If you don't have the resources to follow up with everyone, you can clearly indicate to your candidates that they may be selected to explain their solution. This may be enough to discourage some would-be cheaters.
Use Live Interact Sessions
For the most important assessments, consider a live one-on-one session conducted on a video call with the candidate. Live pair coding sessions simultaneously decrease the likelihood of attempted plagiarism and cheating while increasing the likelihood of catching cheating should it occur.
Rotate Content Frequently
Rotating various aspects of assessments frequently can help combat cheating. You might consider rotating:
- entire challenges
- hardcoded magic values (cheat detection "canaries")
- test case data
- easily-searchable challenge keywords and plot
Consider replacing challenges that have worn out their usefulness or that appear to correspond to high occurrences of cheating.
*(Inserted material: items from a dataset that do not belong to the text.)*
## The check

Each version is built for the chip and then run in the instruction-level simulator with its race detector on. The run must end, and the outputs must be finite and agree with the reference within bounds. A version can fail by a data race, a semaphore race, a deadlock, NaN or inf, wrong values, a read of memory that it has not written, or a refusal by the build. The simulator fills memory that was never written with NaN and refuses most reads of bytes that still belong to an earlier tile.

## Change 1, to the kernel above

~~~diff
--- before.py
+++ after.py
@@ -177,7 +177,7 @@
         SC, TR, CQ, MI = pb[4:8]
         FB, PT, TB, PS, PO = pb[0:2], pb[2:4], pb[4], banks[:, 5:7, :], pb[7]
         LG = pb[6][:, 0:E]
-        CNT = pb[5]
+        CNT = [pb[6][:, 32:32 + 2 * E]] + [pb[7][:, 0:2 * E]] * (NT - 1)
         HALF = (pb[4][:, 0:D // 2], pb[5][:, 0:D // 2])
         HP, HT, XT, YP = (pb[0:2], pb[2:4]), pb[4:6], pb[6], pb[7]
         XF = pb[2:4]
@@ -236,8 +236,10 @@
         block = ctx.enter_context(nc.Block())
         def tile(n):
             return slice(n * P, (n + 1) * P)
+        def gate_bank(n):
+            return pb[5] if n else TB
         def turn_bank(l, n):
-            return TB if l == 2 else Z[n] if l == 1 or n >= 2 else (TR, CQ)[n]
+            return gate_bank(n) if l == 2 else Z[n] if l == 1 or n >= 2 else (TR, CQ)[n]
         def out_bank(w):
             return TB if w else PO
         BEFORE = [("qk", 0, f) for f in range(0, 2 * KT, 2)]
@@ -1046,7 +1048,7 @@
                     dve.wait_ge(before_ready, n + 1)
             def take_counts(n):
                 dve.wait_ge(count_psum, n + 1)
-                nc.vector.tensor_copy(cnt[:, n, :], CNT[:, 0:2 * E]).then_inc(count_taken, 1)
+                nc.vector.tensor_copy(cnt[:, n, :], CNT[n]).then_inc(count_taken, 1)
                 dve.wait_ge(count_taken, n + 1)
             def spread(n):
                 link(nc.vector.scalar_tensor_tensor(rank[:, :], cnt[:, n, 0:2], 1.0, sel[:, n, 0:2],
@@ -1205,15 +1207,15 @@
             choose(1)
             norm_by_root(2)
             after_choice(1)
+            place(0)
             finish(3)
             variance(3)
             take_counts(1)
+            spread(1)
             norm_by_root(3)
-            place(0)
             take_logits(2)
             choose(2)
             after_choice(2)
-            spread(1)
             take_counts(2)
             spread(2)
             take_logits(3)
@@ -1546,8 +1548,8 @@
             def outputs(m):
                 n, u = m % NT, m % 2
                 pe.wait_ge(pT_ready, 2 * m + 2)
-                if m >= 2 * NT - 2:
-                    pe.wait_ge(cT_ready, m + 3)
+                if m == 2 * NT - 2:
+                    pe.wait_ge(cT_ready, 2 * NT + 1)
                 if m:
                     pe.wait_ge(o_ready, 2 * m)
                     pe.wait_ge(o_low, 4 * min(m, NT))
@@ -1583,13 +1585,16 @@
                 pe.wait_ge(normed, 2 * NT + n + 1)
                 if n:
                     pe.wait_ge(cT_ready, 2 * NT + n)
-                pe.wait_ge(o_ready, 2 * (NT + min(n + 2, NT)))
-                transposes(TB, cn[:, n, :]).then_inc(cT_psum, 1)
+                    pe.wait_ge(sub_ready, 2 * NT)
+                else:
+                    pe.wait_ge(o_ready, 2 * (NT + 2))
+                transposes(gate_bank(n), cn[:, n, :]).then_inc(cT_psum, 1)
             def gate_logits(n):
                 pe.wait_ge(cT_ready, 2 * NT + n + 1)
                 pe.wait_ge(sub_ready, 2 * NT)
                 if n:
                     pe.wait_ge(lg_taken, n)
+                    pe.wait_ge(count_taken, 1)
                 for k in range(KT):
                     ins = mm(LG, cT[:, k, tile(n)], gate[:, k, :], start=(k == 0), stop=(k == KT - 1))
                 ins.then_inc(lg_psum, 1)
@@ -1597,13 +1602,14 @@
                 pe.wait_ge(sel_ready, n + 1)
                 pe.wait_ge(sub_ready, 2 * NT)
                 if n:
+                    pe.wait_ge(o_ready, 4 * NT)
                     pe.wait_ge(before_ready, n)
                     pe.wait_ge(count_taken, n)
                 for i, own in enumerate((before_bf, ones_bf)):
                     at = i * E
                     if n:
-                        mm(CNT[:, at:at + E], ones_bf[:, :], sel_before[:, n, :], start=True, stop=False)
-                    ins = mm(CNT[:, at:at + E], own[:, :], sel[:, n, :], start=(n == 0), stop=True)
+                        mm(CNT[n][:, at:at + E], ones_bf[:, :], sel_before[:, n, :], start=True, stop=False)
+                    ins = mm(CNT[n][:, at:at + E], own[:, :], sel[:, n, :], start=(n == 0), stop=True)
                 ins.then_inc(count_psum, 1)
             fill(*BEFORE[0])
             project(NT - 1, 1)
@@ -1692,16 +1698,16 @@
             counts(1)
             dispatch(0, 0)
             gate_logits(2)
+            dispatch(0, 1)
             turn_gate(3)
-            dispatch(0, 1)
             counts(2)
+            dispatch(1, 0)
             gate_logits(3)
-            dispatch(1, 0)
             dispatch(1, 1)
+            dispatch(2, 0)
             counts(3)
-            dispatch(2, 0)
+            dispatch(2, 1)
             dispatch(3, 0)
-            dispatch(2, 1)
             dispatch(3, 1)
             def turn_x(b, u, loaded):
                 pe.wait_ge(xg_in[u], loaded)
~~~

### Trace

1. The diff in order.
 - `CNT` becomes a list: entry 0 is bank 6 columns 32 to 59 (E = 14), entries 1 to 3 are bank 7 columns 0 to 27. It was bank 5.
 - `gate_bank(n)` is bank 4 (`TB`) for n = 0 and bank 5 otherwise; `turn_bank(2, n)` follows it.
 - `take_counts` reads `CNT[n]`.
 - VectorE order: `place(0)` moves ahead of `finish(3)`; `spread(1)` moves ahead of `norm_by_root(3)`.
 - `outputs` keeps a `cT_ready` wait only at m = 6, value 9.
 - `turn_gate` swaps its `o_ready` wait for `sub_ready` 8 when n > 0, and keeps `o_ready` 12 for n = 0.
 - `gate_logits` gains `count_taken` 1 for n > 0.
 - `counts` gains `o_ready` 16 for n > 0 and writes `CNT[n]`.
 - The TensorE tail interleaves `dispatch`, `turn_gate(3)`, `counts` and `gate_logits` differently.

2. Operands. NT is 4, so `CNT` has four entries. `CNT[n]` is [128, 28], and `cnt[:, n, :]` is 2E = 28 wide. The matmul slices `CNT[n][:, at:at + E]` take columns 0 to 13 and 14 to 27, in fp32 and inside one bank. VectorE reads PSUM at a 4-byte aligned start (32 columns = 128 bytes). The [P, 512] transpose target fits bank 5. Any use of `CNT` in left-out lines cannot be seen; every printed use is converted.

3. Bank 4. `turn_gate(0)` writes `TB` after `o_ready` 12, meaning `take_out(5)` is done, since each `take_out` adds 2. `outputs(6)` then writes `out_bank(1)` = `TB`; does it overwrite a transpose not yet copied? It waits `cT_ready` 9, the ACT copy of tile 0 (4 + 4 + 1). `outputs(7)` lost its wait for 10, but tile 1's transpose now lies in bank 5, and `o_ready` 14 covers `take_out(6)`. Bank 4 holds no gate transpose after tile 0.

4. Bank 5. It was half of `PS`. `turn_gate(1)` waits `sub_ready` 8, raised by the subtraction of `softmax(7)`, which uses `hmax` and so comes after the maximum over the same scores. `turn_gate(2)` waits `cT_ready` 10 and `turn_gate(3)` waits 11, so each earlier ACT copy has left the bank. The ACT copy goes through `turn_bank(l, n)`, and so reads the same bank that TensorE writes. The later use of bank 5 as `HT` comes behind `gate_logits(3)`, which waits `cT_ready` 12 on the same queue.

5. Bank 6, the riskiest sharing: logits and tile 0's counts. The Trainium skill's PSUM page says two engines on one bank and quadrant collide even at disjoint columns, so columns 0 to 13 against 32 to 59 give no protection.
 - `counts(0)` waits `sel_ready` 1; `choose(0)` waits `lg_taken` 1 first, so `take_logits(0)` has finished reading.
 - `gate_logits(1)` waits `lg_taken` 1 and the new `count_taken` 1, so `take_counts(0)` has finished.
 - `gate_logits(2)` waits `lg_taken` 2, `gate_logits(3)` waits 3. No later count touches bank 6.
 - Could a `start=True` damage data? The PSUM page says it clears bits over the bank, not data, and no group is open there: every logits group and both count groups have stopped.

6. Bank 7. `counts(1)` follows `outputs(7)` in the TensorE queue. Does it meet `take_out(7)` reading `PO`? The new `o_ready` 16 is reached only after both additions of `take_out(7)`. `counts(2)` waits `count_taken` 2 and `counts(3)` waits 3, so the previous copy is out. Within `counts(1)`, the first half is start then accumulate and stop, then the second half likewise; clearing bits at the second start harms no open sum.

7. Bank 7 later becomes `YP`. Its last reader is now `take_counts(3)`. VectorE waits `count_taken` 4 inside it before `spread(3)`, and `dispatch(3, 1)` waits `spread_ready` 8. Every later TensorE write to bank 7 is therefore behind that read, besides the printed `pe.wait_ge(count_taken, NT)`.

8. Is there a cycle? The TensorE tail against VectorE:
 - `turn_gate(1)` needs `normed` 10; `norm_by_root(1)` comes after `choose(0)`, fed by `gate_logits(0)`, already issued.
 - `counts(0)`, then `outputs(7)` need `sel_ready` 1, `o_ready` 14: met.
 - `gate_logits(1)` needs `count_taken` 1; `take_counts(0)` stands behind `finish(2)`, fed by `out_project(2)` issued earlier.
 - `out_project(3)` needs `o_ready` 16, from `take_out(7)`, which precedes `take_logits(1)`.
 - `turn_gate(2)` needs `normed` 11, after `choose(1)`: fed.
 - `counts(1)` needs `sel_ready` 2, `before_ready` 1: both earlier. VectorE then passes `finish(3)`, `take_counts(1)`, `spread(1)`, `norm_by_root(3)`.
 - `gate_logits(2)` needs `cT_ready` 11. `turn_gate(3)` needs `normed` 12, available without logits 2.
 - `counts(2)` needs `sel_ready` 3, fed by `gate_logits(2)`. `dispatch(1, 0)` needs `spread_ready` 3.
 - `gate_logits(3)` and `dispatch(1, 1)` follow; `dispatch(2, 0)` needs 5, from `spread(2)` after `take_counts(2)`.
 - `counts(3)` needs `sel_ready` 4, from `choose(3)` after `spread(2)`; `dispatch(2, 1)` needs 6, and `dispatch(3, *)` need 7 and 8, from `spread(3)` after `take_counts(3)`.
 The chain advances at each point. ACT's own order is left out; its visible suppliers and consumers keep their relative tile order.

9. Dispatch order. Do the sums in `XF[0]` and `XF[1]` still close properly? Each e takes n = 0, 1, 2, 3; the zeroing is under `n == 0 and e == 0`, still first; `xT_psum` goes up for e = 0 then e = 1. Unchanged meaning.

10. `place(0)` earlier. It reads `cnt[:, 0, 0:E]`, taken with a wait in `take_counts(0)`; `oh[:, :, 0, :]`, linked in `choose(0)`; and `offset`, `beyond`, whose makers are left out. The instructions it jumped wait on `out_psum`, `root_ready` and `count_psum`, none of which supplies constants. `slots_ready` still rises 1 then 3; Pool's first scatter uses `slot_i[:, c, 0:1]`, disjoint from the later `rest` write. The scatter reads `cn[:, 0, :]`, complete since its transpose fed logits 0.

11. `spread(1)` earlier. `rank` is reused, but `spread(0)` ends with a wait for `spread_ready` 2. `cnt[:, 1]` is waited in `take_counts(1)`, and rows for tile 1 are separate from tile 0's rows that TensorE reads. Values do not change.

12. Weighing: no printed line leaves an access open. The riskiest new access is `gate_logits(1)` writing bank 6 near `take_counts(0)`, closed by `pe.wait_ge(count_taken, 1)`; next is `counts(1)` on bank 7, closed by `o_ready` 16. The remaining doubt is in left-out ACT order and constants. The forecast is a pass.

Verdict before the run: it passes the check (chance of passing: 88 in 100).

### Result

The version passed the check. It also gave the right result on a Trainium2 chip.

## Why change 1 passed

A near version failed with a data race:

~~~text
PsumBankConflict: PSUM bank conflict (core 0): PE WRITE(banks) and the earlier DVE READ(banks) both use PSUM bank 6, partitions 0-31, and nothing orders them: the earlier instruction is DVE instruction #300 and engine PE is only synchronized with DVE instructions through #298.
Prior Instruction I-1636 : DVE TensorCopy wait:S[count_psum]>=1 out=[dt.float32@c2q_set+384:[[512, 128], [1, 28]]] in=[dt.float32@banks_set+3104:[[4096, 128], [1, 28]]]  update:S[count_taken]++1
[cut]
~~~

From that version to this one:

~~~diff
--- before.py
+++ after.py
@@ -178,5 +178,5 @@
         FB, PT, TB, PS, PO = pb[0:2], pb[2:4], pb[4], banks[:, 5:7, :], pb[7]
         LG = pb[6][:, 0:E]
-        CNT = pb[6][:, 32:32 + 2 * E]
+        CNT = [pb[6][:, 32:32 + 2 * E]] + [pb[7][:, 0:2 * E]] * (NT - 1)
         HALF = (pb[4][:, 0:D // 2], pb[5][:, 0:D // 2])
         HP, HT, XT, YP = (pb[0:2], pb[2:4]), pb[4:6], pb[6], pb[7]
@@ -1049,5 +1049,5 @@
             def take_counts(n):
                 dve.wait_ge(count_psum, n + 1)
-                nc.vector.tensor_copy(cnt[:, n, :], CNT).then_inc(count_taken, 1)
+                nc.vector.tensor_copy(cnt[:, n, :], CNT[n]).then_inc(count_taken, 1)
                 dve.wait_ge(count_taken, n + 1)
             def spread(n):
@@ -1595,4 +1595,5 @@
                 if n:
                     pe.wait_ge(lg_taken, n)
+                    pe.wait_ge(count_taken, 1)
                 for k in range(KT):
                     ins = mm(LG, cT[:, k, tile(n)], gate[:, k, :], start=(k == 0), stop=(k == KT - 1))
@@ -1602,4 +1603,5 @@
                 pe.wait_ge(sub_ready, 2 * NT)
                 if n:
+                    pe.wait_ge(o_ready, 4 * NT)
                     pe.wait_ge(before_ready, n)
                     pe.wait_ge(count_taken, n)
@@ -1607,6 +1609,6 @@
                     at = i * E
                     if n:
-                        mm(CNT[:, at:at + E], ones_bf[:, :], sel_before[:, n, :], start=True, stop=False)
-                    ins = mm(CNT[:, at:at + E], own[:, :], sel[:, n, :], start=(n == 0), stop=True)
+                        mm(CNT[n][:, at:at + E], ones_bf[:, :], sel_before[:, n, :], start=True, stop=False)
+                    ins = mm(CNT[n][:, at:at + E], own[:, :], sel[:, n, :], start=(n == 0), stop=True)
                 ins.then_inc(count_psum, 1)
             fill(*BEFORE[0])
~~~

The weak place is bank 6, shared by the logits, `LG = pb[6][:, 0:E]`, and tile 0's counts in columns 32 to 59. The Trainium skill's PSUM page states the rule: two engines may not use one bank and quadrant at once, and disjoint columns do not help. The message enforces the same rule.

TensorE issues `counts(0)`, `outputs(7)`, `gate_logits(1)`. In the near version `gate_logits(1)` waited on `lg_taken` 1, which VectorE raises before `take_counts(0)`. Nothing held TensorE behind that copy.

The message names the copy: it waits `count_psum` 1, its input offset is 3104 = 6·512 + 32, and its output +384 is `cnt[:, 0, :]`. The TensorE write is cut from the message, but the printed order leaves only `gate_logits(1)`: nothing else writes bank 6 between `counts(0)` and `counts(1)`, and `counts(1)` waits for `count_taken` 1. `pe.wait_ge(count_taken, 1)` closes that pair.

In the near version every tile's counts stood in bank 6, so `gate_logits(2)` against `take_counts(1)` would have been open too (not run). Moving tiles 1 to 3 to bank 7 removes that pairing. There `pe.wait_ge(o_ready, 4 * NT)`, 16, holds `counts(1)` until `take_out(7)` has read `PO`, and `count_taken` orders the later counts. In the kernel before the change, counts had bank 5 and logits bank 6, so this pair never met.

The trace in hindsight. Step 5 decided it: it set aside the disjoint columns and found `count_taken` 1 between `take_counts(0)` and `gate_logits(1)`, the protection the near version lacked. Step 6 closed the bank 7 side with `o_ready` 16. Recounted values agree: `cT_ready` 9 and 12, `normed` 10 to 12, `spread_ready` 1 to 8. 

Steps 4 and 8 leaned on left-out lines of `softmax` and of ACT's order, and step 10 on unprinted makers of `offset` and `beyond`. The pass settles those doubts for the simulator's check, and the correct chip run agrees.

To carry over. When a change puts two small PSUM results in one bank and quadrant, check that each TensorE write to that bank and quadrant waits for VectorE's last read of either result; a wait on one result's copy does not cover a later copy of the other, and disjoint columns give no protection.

You can apply the Pareto principle to these rotations: a good deal of cheating can be prevented with a bit of planning and effort; there are diminishing returns to spending excessive time on rotation. Higher-stakes, difficult challenges might be deserving of more attention than easy pre-screen challenges.
Playtest Your Content
Just like a regular application, manually testing your challenges on a regular basis (in other words, "eating your own dog food") and examining results critically will help you locate exploitable flaws in the challenge.
Use Honor Agreement Quizzes
Studies show that offering honor agreements before tests reduces cheating rates significantly. You can use our quiz feature to create your own honor agreement where candidates testify to abide by the rules you set forth. Offer this brief quiz at the start of your assessments and explicitly state which resources are allowed and which aren't.
It's natural for candidates to share interview questions and solutions online asking for tips, postmortems, reviews and help. If your goal is to keep content secure, an agreement can prohibit sharing questions and solutions as well as accessing them.